Direct-style asynchronous IO

Since the effect handler has access to the continuation, we can implement minimal asynchronous IO in direct-style as opposed to the monadic style of asynchronous IO libraries such as Lwt and Async. Our asynchronous IO library has the following interface:

module type AIO = sig

  val fork  : (unit -> unit) -> unit
  val yield : unit -> unit

  type file_descr = Unix.file_descr
  type sockaddr = Unix.sockaddr
  type msg_flag = Unix.msg_flag

  val accept : file_descr -> file_descr * sockaddr
  val recv   : file_descr -> bytes -> int -> int -> msg_flag list -> int
  val send   : file_descr -> bytes -> int -> int -> msg_flag list -> int
  val sleep  : float -> unit

  val run : (unit -> unit) -> unit
end

Observe that the return type of the non-blocking function calls accept, recv, send and sleep are the same as their blocking counterparts from Unix module.

The asynchronous IO implementation works as follows.

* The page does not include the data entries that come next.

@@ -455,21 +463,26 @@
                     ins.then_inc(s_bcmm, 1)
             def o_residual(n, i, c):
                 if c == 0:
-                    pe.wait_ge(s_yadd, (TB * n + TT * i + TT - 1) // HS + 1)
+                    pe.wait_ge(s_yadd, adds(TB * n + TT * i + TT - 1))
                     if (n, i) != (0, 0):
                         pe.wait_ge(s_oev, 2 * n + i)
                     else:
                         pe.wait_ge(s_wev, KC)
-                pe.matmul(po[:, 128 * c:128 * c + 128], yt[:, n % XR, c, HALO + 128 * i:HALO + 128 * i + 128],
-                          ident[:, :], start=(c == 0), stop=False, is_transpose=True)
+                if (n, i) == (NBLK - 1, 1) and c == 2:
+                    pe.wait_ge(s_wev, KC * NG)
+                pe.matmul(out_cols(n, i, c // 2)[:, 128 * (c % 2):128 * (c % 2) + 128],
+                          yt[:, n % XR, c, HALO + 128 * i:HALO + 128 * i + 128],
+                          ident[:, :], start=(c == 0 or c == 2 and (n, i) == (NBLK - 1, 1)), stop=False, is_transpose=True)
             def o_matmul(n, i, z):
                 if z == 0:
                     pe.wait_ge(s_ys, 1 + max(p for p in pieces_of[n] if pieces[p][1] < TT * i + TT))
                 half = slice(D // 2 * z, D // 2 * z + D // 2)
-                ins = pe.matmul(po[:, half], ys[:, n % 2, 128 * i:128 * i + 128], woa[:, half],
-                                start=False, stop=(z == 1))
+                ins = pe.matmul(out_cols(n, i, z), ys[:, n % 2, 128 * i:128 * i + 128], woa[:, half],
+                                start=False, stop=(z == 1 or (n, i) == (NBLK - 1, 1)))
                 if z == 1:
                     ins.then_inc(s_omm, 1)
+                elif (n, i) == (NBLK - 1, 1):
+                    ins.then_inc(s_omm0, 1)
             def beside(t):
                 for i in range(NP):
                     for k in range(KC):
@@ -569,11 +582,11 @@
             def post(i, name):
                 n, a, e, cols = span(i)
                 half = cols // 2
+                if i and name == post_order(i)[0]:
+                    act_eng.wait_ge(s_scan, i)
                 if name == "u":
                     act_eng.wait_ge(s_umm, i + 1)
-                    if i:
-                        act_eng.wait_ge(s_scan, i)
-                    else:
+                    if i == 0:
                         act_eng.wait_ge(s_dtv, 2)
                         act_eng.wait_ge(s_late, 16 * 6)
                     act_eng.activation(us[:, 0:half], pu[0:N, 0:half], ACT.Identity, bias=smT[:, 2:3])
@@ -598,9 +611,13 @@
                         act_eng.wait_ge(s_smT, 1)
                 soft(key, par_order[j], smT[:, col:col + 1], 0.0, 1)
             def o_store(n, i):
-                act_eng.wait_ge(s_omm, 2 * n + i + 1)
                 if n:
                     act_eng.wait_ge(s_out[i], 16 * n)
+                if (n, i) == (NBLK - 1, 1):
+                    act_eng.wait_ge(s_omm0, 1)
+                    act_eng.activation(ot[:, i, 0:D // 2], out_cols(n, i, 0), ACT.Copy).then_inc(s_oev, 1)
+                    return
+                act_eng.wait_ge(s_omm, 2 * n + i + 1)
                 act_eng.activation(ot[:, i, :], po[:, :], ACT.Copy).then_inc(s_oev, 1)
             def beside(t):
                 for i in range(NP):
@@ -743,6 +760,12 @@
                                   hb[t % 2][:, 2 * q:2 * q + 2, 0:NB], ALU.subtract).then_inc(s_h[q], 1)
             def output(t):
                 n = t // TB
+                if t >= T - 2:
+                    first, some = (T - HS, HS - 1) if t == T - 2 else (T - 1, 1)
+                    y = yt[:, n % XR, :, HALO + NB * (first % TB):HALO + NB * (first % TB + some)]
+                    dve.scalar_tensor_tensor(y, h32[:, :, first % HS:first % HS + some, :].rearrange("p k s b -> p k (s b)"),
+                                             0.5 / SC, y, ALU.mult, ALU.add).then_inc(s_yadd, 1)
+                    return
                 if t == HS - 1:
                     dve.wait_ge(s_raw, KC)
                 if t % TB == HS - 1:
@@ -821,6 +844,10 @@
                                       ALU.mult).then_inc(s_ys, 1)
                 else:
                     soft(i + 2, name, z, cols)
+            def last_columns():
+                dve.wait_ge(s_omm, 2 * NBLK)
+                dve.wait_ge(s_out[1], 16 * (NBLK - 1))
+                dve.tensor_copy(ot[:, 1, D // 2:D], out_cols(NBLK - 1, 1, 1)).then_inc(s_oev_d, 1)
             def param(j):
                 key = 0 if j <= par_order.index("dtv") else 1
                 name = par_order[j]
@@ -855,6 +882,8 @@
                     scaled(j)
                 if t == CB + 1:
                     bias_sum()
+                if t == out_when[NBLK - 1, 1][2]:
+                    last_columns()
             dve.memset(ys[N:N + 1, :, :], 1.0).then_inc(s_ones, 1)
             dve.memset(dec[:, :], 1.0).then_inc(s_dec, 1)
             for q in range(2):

For each blocking action, if the action can be performed immediately, then it is. Otherwise, the thread performing the blocking task is suspended and add to a pool of threads waiting to perform IO:

(* Block until data is available to read on the socket. *)
effect Blk_read  : file_descr -> unit
(* Block until socket is writable. *)
effect Blk_write : file_descr -> unit
(* Sleep for given number of seconds. *)
effect Sleep : float -> unit

let rec core f =
  match f () with
  ...
  | effect (Blk_read fd) k ->
      if poll_rd fd then continue k ()
      else (Hashtbl.add read_ht fd k;
            dequeue ())
  | effect (Blk_write fd) k ->
      if poll_wr fd then continue k ()
      else (Hashtbl.add write_ht fd k;
            dequeue ())
  | effect (Sleep t) k ->
        if t <= 0. then continue k ()
        else (Hashtbl.add sleep_ht (Unix.gettimeofday () +. t) k;
              dequeue ())

let accept fd =
  perform (Blk_read fd);
  Unix.accept fd

let recv fd buf pos len mode =
  perform (Blk_read fd);
  Unix.recv fd buf pos len mode

let send fd bus pos len mode =
  perform (Blk_write fd);
  Unix.send fd bus pos len mode

The scheduler works by running all of the available threads until there are no more threads to run. At this point, if there are threads that are waiting to complete an IO operation, the scheduler invokes select() call and blocks until one of the IO actions becomes available. The scheduler then resumes those threads whose IO actions are now available:

(* When there are no threads to run, perform blocking io. *)
let perform_io timeout =
  let rd_fds = Hashtbl.fold (fun fd _ acc -> fd::acc) read_ht [] in
  let wr_fds = Hashtbl.fold (fun fd _ acc -> fd::acc) write_ht [] in
  let rdy_rd_fds, rdy_wr_fds, _ = Unix.select rd_fds wr_fds [] timeout in
  let rec resume ht = function
  | [] -> ()
  | x::xs ->
      enqueue (Hashtbl.find ht x);
      Hashtbl.remove ht x;
      resume ht xs
  in
  resume read_ht rdy_rd_fds;
  resume write_ht rdy_wr_fds;
  if timeout >= 0. then ignore (wakeup (Unix.gettimeofday ())) else ();
  dequeue ()

The program implements a simple echo server. The server listens on localhost port 9301. It accepts multiple clients and echoes back to the client any data sent to the server. This server is a direct-style reimplementation of the echo server found here, which implements the echo server in CPS style:

(* Repeat what the client says until the client goes away. *)
let rec echo_server sock addr =
  try
    let data = recv sock 1024 in
    if String.length data > 0 then
      (ignore (send sock data);
       echo_server sock addr)
    else
      let cn = string_of_sockaddr addr in
      (printf "echo_server : client (%s) disconnected.\n%!" cn;
       close sock)
  with
  | _ -> close sock

The echo server can be tested with a telnet client by starting the server and on the same machine running telnet localhost 9301.

Conclusion

The aim of the post is to illustrate the variety of alternative programming paradigms that arise due to algebraic effects and handlers, and hopefully kindle interest in reasoning and programming with effects and handlers in OCaml. Algebraic effects and handlers support in OCaml is in active development within the context of multicore OCaml. When you find those inevitable bugs, please report them to the issue tracker.